Kim MacQueen, who started Gold Hill Espresso & Fine Teas in 1995 and had tried other coffee ventures before that, says she respects the coffee giant.

“I think Starbucks had the idea first. They grew smart, and they have beautiful marketing materials,” she observes. “Howard Schultz is really a genius, because he saw a potential for something that wasn’t happening and made it. I just have a hard time despising Starbucks — they’ve done so much for the coffee industry.”

That includes introducing such concepts as lattes, mochas and cappuccinos, which are no longer exotic, foreign head-scratchers to American coffee drinkers.

“The number one question we got when we opened is, ‘What’s the difference between a cappuccino and a latte?’ I bet [Gold Hill gets] that once a year now. I think we can credit Starbucks for that,” notes MacQueen.

Current Gold Hill owner Alvy Alvarez says his savvy customers can distinguish even minute differences between similar drinks.

“Between the coffee and teas, our customers have a more fine palate, especially for espresso drinks, lattes and mochas,” asserts Alvarez. “Customers will tell us that they went somewhere else [to get a specialty drink] and couldn’t find it or didn’t like it as much.”

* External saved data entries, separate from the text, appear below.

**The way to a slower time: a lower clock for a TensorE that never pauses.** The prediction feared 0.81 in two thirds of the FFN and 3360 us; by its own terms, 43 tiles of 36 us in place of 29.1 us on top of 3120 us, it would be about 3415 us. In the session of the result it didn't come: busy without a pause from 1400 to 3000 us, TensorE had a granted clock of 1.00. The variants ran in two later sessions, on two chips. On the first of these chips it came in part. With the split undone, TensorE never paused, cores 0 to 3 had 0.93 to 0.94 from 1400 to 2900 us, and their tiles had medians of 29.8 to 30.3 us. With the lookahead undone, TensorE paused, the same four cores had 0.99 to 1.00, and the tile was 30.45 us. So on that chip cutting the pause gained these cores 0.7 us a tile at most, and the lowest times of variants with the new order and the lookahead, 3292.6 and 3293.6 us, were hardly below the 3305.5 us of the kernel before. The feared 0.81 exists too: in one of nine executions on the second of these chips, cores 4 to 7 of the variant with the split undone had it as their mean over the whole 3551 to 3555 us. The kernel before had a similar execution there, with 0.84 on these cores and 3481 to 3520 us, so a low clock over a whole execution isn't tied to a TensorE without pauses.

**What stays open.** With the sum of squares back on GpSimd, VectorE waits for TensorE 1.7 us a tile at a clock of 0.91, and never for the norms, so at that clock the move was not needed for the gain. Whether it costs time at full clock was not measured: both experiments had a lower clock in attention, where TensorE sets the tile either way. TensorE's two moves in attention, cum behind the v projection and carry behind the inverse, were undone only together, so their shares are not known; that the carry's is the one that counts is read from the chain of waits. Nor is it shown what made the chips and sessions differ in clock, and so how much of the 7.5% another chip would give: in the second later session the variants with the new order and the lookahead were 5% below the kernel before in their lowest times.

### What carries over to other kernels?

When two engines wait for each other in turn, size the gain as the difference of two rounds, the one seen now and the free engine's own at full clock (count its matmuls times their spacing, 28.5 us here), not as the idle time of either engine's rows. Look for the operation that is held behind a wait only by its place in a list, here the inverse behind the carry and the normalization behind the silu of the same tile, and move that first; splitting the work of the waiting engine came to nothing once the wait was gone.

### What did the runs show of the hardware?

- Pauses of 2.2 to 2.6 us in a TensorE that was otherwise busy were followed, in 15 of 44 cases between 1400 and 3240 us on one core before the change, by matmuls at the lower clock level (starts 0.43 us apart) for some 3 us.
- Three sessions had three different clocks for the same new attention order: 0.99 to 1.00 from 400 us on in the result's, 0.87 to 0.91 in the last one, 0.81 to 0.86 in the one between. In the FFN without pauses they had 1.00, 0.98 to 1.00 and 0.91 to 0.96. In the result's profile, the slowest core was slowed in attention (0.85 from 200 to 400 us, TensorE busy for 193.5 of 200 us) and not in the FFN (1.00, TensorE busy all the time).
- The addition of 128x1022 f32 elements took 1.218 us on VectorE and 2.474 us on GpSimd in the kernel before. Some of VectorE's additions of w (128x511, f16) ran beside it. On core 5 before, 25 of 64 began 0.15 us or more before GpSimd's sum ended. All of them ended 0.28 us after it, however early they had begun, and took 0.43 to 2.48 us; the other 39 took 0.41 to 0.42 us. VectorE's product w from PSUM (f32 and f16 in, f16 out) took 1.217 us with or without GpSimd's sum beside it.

And just as Schultz envisioned, coffeehouses like Gold Hill are now established social gathering places. (Ironically, this may be less true for Starbucks itself. One marketing study Schultz cites in his 1997 book Pour Your Heart In It found that although customers come to Starbucks in part for a social experience and a sense of belonging, less than 10 percent actually talk to someone other than the barista.)

“It is like the local tavern,” says Alvarez. “We do know the regulars. Instead of being a double bourbon, it’s a double latte. They come in and we have it halfway ready by the time they get to the counter.”

And MacQueen, who’s now the chair of the Asheville Downtown Association, emphasizes that Starbucks or no, customers will still have their choice of coffeehouses.

“If you don’t like them, don’t go there,” she declares. “There are so many other options. The beauty of the free-enterprise system is that people vote with their feet.”

Alvarez, meanwhile, says that while he’s well aware of Starbucks’ pending arrival, he’s not consumed by fear of losing his customers.

“I’m concerned about the Starbucks, but I don’t want to be in a panic,” he observes. “I’ve got my regulars; let them go try some Starbucks coffee. They’ll probably be back — I know they will.”